Preaching a gospel of the Ten Commandments of clean living, based on faith in God and in salvation in Jesus Christ, and not restrained by the fear of mispronounced words or the crooks and turns of theological hair-splitting, he made the gospel clear and became the founder of the Baptist denomination in the counties of Grey and Bruce... Listening back through the years, we hear him preaching with all the power of his strong body and sincere soul, and with a rich Scotch accent, about "the unsarchable riches of Jesus Christ", or "If the salt has lost its saviour". It would be a good thing to put more of this Saviour into much of the polite non-evangelistic preaching of today. He had some power from on High which made converts, for which a total of nearly fifty years spent in college and theological seminaries by his ministerial descendants has not furnished a substitute. The polish of culture might have helped but the soul stuff which is under the surface is what counted.

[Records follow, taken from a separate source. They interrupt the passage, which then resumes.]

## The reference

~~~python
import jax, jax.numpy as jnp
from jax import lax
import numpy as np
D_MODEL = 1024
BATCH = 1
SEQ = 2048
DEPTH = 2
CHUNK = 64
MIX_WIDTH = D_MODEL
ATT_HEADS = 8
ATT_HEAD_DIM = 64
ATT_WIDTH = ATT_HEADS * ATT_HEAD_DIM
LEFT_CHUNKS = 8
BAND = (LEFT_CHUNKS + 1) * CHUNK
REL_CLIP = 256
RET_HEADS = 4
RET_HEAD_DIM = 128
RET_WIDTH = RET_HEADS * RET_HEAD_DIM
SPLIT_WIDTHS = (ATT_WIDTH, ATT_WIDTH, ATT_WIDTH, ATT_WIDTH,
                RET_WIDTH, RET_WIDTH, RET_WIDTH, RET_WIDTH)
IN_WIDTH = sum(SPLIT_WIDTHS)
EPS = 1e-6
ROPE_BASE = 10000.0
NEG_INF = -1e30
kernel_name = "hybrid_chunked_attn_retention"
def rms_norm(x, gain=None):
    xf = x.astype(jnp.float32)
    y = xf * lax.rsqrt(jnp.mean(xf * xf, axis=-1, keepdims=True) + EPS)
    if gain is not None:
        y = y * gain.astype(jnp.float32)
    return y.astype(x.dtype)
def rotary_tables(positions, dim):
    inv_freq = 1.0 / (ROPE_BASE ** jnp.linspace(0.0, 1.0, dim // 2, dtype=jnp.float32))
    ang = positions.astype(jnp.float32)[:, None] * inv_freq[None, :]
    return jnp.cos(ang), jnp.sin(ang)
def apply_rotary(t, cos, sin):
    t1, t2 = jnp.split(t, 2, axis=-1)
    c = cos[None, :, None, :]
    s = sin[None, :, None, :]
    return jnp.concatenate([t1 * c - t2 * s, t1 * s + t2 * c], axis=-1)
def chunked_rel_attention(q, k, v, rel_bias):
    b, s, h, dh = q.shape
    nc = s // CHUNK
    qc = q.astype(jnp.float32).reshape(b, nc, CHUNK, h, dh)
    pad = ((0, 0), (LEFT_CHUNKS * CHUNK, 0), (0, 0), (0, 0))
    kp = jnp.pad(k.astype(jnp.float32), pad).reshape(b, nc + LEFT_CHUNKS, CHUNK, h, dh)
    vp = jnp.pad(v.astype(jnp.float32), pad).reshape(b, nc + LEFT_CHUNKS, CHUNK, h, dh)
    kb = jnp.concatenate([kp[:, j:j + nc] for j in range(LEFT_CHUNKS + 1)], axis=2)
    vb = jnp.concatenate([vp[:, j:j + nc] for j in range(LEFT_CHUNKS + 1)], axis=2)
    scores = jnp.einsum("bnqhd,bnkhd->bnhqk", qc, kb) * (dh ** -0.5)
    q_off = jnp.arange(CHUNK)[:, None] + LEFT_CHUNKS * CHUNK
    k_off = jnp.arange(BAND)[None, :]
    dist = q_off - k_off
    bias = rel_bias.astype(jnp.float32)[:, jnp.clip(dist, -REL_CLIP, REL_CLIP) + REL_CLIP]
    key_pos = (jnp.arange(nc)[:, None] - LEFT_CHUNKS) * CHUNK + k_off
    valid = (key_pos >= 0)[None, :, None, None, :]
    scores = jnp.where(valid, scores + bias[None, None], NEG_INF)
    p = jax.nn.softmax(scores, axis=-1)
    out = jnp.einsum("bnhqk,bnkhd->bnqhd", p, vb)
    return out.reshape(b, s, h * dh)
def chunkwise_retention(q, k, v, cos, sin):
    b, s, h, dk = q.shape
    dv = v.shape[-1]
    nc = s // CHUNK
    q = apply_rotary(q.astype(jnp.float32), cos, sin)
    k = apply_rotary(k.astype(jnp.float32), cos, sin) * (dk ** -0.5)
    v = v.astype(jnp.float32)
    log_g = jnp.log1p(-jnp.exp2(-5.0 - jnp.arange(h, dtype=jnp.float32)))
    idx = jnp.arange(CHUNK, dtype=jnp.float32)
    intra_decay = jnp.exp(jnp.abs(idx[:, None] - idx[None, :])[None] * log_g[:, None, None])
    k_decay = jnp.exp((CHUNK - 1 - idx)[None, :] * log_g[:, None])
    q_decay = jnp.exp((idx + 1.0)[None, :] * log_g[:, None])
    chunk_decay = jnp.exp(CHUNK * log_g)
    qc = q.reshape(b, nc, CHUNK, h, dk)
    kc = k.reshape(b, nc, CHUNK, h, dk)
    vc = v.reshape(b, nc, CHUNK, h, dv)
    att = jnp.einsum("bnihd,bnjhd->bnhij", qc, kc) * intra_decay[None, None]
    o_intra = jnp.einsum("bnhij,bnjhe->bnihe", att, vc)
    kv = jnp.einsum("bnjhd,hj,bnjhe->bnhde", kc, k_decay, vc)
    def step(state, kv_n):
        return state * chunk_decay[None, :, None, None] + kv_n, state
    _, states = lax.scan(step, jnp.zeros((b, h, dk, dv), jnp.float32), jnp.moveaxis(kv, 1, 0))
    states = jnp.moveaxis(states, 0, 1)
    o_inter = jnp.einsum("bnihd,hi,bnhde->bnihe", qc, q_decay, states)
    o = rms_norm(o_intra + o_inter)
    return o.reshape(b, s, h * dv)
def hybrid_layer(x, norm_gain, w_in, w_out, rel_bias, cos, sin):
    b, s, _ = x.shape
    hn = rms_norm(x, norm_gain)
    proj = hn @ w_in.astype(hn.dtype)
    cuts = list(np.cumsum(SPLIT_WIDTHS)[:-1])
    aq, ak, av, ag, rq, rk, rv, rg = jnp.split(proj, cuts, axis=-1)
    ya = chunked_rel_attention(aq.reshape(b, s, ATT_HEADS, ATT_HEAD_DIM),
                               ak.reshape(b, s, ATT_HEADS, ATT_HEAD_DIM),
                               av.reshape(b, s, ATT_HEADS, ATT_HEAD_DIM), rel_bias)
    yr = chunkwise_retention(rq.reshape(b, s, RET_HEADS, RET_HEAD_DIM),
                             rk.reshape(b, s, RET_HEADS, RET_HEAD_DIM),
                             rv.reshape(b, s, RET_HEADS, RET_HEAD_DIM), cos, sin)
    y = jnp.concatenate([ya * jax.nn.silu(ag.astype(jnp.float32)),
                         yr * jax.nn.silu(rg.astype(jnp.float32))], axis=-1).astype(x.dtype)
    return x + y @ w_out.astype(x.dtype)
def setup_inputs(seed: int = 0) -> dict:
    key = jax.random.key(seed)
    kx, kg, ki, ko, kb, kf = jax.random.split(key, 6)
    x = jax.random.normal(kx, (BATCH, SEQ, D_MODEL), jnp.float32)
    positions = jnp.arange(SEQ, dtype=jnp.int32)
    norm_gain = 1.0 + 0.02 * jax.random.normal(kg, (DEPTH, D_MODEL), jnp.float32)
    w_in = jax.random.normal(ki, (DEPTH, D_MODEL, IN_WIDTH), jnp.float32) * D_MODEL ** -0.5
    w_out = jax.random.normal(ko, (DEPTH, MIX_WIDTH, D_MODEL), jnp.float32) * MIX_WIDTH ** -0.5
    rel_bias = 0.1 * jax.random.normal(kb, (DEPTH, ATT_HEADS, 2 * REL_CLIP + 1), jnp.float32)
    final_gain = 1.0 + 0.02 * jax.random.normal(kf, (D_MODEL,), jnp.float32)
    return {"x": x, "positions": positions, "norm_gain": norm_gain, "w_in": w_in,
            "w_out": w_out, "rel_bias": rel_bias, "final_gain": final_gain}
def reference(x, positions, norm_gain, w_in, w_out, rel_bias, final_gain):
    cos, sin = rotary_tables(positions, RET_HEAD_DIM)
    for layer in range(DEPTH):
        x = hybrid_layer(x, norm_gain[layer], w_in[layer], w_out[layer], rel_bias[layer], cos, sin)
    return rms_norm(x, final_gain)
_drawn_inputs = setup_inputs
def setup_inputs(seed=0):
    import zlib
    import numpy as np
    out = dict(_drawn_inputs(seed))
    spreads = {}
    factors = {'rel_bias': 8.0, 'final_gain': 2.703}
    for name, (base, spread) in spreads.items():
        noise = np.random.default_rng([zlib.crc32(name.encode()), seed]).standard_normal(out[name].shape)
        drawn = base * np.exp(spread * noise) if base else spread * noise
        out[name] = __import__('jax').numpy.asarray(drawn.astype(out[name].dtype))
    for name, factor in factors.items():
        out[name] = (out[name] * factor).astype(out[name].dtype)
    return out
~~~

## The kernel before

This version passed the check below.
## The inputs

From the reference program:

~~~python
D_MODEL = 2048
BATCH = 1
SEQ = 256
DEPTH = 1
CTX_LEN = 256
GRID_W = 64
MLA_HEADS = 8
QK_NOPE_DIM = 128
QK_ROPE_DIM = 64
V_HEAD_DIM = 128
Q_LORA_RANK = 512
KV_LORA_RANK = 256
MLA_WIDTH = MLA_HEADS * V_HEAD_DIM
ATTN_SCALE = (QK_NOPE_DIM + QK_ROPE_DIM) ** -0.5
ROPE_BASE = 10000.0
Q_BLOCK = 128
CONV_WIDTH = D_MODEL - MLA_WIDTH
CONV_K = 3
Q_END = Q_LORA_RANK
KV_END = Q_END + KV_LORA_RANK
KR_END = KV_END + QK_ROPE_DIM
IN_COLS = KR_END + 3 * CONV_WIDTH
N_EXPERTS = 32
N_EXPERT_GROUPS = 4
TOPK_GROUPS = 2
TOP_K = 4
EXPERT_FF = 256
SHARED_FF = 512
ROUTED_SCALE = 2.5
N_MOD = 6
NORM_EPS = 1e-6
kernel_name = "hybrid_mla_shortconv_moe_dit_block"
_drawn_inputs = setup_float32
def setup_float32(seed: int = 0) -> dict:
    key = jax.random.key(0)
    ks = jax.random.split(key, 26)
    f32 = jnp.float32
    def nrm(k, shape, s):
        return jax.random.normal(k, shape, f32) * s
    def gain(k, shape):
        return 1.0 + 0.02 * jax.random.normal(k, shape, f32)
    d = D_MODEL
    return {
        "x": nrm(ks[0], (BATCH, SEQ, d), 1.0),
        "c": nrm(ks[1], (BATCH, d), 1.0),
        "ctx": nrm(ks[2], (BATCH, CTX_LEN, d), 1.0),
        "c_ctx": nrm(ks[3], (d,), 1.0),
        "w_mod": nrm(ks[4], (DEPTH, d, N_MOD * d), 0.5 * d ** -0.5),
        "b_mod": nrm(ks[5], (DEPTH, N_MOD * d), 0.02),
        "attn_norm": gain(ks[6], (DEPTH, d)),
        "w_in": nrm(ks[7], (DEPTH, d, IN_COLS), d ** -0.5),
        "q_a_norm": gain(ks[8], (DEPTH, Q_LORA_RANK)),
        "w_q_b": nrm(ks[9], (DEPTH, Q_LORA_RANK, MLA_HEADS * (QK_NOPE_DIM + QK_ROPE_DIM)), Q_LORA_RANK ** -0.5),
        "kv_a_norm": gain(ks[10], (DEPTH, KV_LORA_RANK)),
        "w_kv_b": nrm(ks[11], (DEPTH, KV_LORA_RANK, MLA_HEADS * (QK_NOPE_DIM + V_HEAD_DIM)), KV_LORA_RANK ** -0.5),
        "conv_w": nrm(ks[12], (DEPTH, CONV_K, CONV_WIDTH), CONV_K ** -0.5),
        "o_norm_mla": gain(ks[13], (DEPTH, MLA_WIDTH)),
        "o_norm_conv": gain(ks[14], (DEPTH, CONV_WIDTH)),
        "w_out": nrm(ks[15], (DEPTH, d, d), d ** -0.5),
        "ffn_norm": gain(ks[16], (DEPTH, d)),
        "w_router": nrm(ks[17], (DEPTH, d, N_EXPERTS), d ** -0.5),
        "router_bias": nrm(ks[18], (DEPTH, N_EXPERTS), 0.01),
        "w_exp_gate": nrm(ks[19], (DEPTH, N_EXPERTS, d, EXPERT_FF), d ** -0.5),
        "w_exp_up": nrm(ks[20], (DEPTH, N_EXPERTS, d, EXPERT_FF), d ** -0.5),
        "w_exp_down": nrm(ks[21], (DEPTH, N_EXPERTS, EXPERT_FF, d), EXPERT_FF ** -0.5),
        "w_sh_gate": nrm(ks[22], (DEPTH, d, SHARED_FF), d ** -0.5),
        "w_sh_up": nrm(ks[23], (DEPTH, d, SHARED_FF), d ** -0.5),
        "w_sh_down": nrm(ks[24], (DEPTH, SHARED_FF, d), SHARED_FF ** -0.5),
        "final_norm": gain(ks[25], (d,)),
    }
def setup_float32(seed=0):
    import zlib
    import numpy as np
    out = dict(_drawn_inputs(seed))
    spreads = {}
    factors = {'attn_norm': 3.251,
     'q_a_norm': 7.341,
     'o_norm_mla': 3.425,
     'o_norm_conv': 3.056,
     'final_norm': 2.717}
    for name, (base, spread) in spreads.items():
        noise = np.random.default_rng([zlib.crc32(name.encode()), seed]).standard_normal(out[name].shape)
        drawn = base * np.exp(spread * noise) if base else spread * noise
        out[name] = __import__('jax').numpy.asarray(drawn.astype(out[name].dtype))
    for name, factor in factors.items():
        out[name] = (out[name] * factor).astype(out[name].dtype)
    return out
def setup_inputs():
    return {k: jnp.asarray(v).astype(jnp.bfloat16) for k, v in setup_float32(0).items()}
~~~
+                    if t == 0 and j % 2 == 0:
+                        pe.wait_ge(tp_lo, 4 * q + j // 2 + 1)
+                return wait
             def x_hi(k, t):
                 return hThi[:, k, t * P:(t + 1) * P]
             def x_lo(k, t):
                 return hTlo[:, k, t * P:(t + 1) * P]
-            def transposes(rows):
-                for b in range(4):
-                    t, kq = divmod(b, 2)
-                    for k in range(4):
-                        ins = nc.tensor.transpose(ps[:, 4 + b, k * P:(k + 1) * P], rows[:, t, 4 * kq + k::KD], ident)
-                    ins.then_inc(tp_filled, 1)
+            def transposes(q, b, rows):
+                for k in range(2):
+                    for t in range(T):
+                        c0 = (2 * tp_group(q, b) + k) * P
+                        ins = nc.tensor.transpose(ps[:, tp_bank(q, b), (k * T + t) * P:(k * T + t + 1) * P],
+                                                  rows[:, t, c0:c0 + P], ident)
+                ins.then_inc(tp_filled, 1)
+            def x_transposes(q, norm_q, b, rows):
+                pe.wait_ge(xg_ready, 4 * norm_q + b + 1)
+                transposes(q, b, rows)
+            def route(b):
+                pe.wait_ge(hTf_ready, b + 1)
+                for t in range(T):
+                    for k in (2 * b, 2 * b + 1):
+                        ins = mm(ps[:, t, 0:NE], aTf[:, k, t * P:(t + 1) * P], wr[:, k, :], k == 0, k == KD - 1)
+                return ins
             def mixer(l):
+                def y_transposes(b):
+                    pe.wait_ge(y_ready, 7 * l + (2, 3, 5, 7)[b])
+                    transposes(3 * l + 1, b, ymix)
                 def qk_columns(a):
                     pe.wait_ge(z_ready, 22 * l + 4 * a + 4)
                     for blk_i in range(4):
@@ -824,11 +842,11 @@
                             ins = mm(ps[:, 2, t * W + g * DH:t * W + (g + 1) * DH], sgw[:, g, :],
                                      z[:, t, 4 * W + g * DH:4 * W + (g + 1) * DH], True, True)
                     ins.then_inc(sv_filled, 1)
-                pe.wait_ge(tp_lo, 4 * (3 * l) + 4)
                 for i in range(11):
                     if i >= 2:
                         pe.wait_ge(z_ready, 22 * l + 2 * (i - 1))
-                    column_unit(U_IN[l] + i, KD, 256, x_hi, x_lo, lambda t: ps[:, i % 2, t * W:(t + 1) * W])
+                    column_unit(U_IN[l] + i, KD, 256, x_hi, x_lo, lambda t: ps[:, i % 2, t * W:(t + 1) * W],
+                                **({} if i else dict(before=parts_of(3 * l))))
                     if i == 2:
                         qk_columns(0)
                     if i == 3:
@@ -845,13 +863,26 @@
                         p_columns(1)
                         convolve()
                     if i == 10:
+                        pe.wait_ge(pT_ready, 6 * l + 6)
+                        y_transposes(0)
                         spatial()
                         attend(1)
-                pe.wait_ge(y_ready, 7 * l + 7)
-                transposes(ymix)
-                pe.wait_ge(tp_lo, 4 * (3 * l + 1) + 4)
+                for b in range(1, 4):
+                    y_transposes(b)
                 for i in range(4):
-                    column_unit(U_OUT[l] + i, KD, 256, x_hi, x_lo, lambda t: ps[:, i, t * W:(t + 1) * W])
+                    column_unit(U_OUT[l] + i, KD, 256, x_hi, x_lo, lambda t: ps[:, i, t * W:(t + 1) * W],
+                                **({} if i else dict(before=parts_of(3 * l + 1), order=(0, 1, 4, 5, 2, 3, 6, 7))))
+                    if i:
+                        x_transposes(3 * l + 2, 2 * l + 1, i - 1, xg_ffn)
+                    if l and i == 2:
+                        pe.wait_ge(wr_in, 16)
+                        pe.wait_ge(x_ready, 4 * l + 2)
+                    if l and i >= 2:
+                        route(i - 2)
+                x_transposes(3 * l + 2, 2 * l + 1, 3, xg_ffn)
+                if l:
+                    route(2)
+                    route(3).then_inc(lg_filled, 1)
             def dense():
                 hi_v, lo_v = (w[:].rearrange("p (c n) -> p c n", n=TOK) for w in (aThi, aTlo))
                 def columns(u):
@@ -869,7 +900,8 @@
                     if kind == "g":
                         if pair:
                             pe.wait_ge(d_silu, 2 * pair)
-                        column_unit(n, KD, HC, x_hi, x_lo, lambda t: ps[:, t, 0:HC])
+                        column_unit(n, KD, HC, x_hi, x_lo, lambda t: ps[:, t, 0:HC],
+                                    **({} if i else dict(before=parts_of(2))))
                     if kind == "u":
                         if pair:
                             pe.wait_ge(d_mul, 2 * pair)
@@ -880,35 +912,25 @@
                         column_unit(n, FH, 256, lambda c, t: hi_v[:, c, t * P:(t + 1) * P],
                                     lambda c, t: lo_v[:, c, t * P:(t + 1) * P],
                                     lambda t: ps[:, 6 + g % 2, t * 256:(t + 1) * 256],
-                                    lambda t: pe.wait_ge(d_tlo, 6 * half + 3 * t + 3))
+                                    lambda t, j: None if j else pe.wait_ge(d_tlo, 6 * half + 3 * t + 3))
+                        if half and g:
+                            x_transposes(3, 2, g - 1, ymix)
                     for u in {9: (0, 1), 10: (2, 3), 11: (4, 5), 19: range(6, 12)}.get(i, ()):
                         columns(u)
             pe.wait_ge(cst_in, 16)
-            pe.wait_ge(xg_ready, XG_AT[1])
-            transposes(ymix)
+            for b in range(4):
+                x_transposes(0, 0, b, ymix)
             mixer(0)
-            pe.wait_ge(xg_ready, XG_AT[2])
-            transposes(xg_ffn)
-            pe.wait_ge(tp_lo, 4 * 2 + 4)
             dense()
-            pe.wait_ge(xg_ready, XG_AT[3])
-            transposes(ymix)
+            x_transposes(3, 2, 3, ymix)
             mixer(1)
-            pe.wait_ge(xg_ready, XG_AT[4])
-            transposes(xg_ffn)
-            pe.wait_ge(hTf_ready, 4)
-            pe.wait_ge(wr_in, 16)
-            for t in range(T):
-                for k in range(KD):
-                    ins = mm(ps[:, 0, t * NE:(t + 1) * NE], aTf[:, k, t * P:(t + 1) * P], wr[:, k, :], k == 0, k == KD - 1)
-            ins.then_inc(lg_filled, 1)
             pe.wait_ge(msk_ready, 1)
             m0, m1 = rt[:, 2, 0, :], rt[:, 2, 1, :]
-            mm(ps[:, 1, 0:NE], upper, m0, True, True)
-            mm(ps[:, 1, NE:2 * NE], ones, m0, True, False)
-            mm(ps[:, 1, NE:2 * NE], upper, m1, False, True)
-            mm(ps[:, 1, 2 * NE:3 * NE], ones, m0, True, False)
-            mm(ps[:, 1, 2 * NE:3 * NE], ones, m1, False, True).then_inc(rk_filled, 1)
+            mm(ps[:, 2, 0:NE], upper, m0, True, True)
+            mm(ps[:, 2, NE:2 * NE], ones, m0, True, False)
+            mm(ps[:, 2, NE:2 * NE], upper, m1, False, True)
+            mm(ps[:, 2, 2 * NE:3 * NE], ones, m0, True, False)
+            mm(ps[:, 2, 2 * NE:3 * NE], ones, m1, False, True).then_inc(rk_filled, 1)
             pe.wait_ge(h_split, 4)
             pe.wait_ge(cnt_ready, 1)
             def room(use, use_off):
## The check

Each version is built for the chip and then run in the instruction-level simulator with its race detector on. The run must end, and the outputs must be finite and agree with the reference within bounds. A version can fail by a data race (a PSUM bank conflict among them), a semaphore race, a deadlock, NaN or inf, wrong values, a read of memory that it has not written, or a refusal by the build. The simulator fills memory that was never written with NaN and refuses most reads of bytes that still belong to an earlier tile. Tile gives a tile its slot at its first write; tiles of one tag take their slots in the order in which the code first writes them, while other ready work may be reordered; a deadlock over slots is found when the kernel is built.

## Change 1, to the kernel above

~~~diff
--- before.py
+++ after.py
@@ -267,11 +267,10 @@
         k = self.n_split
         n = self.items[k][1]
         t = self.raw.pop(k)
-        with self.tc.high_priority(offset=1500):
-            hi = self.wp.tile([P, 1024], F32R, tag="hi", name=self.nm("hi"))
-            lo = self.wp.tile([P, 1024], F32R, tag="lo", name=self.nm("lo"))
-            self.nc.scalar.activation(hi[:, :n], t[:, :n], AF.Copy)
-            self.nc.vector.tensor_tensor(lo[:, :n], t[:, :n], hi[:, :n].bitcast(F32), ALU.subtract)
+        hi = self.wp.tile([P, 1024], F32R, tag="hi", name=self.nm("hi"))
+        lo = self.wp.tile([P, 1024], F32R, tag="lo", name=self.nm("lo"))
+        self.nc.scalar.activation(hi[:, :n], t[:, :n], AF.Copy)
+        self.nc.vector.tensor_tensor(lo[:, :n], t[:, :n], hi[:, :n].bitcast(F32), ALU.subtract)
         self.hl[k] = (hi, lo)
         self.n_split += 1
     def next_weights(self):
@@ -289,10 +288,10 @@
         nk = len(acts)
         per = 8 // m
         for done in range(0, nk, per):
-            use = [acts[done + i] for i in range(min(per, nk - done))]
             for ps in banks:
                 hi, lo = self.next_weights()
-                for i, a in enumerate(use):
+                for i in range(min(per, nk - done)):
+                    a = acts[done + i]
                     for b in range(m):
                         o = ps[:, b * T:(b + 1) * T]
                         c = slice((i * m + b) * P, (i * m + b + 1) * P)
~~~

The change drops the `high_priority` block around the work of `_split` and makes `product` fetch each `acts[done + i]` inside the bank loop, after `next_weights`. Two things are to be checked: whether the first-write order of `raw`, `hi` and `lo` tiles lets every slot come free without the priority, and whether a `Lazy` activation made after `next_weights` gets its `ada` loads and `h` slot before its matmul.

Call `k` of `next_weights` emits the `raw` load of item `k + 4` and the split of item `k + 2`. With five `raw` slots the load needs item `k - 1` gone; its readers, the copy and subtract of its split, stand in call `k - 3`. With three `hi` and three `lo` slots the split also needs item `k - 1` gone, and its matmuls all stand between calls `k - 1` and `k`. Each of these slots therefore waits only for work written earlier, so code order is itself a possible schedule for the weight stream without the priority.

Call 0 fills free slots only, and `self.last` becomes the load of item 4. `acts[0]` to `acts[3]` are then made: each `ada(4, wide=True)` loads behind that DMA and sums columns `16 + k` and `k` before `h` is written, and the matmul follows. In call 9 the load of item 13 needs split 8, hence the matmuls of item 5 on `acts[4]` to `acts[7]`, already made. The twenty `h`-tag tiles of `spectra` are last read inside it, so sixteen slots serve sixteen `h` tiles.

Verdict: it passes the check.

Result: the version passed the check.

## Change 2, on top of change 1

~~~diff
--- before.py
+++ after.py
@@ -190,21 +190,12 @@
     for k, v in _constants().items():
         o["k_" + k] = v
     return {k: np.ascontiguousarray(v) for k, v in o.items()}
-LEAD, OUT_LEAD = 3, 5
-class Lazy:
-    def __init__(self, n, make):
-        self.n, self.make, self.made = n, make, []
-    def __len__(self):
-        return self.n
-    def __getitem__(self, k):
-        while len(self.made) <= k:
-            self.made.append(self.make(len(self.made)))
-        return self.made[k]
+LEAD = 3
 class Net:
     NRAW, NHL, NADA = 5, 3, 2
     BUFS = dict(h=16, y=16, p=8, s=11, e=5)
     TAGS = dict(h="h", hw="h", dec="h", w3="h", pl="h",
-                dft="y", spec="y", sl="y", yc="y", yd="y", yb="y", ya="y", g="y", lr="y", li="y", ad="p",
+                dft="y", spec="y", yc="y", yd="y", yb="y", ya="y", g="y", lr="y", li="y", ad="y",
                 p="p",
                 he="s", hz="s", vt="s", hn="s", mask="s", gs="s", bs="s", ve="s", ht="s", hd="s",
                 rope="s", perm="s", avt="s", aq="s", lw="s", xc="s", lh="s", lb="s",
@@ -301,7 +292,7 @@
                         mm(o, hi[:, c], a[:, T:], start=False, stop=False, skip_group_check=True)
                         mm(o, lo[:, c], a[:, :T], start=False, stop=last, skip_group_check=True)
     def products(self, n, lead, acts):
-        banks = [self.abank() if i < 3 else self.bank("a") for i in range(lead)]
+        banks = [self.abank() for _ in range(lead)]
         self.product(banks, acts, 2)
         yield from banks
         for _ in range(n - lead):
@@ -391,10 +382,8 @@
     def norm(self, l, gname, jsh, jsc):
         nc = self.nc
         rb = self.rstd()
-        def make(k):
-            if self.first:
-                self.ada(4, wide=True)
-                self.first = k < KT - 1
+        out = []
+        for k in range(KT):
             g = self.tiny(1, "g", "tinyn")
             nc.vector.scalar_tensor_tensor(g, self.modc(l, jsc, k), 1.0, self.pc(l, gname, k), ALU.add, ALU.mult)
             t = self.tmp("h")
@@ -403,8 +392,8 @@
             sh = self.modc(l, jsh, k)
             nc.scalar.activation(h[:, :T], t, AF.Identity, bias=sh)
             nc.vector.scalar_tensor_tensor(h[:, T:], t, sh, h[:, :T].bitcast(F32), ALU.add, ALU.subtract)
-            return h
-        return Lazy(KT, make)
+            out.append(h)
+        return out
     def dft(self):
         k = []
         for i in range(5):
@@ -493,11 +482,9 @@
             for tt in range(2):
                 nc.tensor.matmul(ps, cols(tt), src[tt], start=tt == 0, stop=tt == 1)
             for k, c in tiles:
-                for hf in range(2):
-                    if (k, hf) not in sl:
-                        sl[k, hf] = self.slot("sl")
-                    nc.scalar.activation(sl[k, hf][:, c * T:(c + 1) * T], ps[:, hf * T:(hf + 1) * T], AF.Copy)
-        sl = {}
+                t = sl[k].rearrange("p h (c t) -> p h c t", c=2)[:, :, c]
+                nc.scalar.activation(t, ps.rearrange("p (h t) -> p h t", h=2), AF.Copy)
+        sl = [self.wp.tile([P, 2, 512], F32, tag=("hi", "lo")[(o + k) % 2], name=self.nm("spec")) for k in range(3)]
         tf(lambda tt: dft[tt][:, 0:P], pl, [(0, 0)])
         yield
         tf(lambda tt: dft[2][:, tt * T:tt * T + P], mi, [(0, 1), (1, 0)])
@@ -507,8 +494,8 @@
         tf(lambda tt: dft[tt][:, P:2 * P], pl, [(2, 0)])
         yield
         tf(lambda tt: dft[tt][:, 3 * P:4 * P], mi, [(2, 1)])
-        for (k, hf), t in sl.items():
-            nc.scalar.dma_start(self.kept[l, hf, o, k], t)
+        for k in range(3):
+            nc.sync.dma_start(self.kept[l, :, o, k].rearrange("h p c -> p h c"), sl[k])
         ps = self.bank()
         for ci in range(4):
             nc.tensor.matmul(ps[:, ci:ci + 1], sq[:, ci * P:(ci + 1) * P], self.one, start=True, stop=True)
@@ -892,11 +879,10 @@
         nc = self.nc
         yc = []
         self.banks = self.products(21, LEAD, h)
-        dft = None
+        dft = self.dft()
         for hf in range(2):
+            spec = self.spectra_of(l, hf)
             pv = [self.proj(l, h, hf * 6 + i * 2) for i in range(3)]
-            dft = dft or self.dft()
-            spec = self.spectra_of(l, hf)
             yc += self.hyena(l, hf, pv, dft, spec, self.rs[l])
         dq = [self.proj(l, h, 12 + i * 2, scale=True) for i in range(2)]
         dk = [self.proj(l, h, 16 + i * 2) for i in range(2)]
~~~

He was fearless. A woman was persuaded to be baptized. Her husband threatened to shoot him if he baptized her. Nevertheless, he proceeded to baptize her, and later the husband, without his gun, appeared, and asked for baptism. Rough men, swearing, drunk and fighting, did not scare him. Out of the most robust sinners he had the hope of making the staunchest Christians. Neither did he fear the forest or the hazards of stormy weather. He waded a swollen stream where broken ice was floating, in order to get to one of his appointments.

Toronto ministerial students who hoped to find a living in a parish in what was then the new settled country, went home complaining that that man Stewart had the whole region taken care of by his long walks, and that they could not make a living. Well, neither was that man Stewart making a living. He did, however, take out the stumps and blaze the trail for the Way to God for many people.

The Rev. Alex Stewart continued to come to Dwight for most of the summers around 1900. But he was too old for further pioneering, and people began to expect preaching with a university flavor. The log cabin parsonage was given to Mary McGinn Stewart (Mrs. Joseph W. A. Stewart) on condition that her husband [Alexander's son] preach in the church in summer time during his vacations. This sacred trust was faithfully carried out by the late Dr. [J. W. A.] Stewart, for fifty years, and then was ably taken care of by Dr. Stewart's third son, the Rev. Harold S. Stewart. ... [The Dwight property has been the summer home and reunion place for the Stewart family ever since.]

He used to complain to visitors in his last days, saying, "I want to go back and preach in Muskoka, but the family (meaning his daughter) won't let me."